(Collection entries)
-=-=-
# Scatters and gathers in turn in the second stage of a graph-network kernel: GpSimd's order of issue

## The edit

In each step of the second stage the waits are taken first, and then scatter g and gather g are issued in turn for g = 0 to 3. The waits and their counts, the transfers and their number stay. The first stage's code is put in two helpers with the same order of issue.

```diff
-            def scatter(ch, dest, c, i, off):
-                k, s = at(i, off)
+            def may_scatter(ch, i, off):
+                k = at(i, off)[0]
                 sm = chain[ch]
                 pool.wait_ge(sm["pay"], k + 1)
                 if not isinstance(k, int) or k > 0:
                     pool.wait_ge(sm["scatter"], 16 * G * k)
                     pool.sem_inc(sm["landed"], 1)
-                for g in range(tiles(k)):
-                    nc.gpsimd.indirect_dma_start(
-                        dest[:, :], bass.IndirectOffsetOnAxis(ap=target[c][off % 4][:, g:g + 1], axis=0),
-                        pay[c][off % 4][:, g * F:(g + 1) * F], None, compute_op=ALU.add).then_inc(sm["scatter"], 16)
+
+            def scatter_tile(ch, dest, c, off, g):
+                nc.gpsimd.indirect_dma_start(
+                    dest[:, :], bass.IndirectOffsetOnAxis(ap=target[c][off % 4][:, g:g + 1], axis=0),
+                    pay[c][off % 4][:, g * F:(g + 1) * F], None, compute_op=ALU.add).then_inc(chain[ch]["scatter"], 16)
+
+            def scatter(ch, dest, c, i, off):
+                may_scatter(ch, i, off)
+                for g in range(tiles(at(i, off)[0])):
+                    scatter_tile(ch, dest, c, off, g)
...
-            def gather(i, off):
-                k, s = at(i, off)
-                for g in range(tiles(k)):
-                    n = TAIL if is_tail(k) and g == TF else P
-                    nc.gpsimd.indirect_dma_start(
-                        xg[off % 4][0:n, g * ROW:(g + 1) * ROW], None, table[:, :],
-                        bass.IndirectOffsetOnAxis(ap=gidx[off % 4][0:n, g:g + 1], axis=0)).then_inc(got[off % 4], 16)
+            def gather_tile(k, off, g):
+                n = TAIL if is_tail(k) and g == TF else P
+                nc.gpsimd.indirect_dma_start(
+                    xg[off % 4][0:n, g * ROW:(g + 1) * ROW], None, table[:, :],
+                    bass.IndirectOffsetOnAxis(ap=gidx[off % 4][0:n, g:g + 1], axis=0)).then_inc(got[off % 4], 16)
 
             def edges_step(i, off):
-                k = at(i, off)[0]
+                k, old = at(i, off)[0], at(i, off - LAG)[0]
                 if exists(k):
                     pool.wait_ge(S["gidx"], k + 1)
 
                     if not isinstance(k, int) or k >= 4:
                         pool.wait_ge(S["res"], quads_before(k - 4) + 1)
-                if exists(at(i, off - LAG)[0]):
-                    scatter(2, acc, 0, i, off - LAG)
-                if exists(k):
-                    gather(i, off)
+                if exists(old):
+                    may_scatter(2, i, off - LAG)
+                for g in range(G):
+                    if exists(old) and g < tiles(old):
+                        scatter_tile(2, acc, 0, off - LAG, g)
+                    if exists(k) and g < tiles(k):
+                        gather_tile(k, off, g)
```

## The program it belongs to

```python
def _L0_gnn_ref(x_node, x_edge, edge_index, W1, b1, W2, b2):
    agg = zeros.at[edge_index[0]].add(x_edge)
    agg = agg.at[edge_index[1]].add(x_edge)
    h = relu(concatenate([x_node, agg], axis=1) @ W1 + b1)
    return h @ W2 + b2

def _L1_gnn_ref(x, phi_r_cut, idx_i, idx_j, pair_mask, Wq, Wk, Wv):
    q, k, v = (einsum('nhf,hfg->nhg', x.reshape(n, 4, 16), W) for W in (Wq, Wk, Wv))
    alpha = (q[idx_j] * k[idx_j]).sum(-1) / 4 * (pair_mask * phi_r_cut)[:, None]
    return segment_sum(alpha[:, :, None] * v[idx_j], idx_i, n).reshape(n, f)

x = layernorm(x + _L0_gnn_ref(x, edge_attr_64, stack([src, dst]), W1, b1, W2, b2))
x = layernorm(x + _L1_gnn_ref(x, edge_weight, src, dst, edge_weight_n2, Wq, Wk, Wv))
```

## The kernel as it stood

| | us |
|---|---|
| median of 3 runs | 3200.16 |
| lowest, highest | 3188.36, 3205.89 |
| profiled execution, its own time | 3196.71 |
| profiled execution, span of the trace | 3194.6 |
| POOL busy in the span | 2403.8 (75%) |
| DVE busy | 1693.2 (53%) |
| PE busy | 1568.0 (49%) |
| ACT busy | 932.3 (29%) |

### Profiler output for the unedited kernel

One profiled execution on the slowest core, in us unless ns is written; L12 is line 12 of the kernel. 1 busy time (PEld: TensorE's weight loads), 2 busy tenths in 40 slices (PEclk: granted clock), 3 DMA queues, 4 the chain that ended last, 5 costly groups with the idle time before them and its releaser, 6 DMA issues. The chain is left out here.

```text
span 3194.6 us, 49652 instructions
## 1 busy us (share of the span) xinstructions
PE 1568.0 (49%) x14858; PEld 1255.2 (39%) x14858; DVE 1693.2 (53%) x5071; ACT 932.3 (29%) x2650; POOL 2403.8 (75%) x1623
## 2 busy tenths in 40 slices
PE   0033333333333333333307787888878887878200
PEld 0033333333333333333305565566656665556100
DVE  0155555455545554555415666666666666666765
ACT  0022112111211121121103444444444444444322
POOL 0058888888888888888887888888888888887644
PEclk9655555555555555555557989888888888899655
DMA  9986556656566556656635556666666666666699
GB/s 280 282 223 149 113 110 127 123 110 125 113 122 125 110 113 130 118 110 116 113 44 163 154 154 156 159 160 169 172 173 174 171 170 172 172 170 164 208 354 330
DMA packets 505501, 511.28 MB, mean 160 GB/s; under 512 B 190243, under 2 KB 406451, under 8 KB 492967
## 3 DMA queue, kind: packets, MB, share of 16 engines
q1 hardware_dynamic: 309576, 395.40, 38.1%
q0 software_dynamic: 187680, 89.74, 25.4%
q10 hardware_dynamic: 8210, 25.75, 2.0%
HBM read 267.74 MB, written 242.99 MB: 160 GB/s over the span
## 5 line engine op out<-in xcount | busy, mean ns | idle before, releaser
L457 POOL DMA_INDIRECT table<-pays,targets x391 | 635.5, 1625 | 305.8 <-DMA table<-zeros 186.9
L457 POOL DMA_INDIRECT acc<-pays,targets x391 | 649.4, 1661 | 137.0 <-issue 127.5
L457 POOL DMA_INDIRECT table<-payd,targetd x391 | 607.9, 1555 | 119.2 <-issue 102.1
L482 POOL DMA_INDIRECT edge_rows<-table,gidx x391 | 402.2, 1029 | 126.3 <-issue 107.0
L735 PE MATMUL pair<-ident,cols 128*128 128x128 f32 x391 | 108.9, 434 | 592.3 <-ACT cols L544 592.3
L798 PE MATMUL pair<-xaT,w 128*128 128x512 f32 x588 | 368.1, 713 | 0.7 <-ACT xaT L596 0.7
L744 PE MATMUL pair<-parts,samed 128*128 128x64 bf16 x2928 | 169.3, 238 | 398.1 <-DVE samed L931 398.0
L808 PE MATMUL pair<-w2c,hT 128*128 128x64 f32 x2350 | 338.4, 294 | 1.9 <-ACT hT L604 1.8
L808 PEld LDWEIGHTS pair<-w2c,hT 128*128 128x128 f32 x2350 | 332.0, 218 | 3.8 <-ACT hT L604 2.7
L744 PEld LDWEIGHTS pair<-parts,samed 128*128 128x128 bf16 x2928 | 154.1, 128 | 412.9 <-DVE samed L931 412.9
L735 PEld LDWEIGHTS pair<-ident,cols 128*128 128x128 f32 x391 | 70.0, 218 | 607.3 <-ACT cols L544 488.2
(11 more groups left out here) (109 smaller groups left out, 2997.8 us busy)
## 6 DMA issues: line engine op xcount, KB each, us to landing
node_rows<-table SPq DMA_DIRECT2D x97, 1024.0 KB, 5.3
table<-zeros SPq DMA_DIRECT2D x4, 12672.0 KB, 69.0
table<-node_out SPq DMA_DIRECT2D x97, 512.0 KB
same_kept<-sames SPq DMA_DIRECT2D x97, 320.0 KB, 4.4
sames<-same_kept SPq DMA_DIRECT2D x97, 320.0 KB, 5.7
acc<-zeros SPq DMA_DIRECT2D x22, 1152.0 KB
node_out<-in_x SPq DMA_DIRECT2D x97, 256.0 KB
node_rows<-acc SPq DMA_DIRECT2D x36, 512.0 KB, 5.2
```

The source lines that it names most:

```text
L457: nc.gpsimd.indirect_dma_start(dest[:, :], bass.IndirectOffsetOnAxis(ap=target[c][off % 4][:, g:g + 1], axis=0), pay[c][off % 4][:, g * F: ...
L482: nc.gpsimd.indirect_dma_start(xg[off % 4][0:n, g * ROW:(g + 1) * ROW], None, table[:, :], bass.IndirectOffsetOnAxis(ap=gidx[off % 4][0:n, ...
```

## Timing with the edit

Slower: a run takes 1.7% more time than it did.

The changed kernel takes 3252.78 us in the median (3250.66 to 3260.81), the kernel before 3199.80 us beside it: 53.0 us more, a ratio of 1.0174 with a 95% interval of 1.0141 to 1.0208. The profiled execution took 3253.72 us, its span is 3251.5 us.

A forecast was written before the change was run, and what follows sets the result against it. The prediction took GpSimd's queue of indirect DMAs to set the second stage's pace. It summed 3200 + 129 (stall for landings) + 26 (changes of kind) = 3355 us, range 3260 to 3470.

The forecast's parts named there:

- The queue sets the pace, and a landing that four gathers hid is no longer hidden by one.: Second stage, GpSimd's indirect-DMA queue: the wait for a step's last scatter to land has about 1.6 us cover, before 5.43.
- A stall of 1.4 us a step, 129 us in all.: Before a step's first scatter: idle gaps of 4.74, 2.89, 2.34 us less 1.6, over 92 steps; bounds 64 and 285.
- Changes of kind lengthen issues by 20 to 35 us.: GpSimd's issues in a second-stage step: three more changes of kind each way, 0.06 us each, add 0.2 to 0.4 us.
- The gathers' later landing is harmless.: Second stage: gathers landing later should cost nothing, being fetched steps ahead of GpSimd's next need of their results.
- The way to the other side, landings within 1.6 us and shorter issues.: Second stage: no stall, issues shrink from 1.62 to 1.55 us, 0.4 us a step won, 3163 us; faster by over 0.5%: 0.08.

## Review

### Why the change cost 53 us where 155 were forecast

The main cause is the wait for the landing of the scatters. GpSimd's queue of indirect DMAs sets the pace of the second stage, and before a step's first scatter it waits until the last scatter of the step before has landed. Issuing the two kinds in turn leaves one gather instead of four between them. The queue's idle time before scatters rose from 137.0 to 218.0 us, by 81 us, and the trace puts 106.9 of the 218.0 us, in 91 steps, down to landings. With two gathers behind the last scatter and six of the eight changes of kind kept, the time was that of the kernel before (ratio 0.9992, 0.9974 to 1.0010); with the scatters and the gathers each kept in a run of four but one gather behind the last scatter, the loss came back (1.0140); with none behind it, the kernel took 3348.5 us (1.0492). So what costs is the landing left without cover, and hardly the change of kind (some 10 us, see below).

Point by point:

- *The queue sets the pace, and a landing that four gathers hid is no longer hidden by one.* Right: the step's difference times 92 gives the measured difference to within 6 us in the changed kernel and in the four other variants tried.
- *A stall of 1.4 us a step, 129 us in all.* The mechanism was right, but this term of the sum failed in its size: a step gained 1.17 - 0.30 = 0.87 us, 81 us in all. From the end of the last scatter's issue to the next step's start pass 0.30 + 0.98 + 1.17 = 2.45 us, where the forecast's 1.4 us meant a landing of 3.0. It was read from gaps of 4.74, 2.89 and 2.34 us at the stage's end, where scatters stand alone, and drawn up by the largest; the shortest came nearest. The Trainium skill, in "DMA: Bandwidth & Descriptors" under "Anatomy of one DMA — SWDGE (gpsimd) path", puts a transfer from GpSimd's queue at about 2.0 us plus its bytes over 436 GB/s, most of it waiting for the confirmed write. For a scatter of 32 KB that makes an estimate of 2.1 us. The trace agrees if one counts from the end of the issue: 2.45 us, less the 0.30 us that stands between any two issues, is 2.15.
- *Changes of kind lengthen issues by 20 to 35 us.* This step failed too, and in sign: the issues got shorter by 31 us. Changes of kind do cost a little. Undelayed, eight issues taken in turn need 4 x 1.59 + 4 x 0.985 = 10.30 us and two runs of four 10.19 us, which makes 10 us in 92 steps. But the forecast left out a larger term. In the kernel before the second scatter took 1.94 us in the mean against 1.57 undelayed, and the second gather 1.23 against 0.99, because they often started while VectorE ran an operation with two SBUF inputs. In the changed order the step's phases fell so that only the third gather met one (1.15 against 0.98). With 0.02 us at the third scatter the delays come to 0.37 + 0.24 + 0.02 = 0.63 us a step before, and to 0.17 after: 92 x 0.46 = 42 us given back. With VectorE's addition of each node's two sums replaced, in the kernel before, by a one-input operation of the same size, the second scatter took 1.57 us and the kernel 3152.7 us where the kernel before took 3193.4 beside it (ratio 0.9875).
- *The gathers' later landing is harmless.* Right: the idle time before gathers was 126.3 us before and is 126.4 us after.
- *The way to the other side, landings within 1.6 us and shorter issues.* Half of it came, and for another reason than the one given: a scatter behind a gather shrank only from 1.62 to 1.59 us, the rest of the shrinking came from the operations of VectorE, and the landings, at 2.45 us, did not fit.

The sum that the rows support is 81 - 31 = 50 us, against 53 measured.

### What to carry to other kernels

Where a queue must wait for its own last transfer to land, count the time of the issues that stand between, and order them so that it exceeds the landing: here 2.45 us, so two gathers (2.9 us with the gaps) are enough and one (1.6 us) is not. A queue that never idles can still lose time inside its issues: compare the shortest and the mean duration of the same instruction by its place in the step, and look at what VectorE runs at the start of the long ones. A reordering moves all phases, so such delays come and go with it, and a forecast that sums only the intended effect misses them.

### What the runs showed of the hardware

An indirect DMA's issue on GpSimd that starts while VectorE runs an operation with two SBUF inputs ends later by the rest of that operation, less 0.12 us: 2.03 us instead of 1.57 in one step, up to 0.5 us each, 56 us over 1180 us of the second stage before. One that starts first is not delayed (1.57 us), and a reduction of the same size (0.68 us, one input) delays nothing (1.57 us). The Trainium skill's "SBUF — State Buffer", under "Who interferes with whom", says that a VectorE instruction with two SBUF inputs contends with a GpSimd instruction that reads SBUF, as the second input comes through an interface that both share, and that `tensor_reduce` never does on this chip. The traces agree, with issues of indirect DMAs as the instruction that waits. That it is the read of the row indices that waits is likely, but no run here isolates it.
-=-=-
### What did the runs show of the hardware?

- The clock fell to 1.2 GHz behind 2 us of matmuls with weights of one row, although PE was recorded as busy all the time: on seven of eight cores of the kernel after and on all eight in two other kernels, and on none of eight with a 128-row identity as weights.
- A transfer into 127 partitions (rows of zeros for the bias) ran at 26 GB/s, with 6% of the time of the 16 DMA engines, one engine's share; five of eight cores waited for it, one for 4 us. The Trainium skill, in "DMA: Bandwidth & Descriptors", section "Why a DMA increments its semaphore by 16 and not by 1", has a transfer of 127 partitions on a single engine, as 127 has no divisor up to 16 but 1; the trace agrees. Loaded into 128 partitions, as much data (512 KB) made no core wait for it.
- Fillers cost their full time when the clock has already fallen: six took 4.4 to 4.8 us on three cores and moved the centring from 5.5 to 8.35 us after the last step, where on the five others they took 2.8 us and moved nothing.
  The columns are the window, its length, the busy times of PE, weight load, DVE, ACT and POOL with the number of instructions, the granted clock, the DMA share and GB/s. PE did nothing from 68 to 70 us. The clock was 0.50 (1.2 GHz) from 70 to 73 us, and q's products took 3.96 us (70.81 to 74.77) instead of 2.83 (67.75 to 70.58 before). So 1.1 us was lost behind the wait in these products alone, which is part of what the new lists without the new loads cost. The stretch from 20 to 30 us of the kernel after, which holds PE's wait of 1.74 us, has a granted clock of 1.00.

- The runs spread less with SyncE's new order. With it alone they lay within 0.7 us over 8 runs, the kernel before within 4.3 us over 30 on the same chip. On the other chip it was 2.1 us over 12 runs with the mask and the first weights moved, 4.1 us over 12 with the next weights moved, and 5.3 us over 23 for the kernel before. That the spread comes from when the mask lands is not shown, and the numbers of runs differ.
-=-=-
## What you should do
Gather all lines from the records above in which "cols" appears.

## Task output
L735 PE MATMUL pair<-ident,cols 128*128 128x128 f32 x391 | 108.9, 434 | 592.3 <-ACT cols L544 592.3
L735 PEld LDWEIGHTS pair<-ident,cols 128*128 128x128 f32 x391 | 70.0, 218 | 607.3 <-ACT cols L544 488.2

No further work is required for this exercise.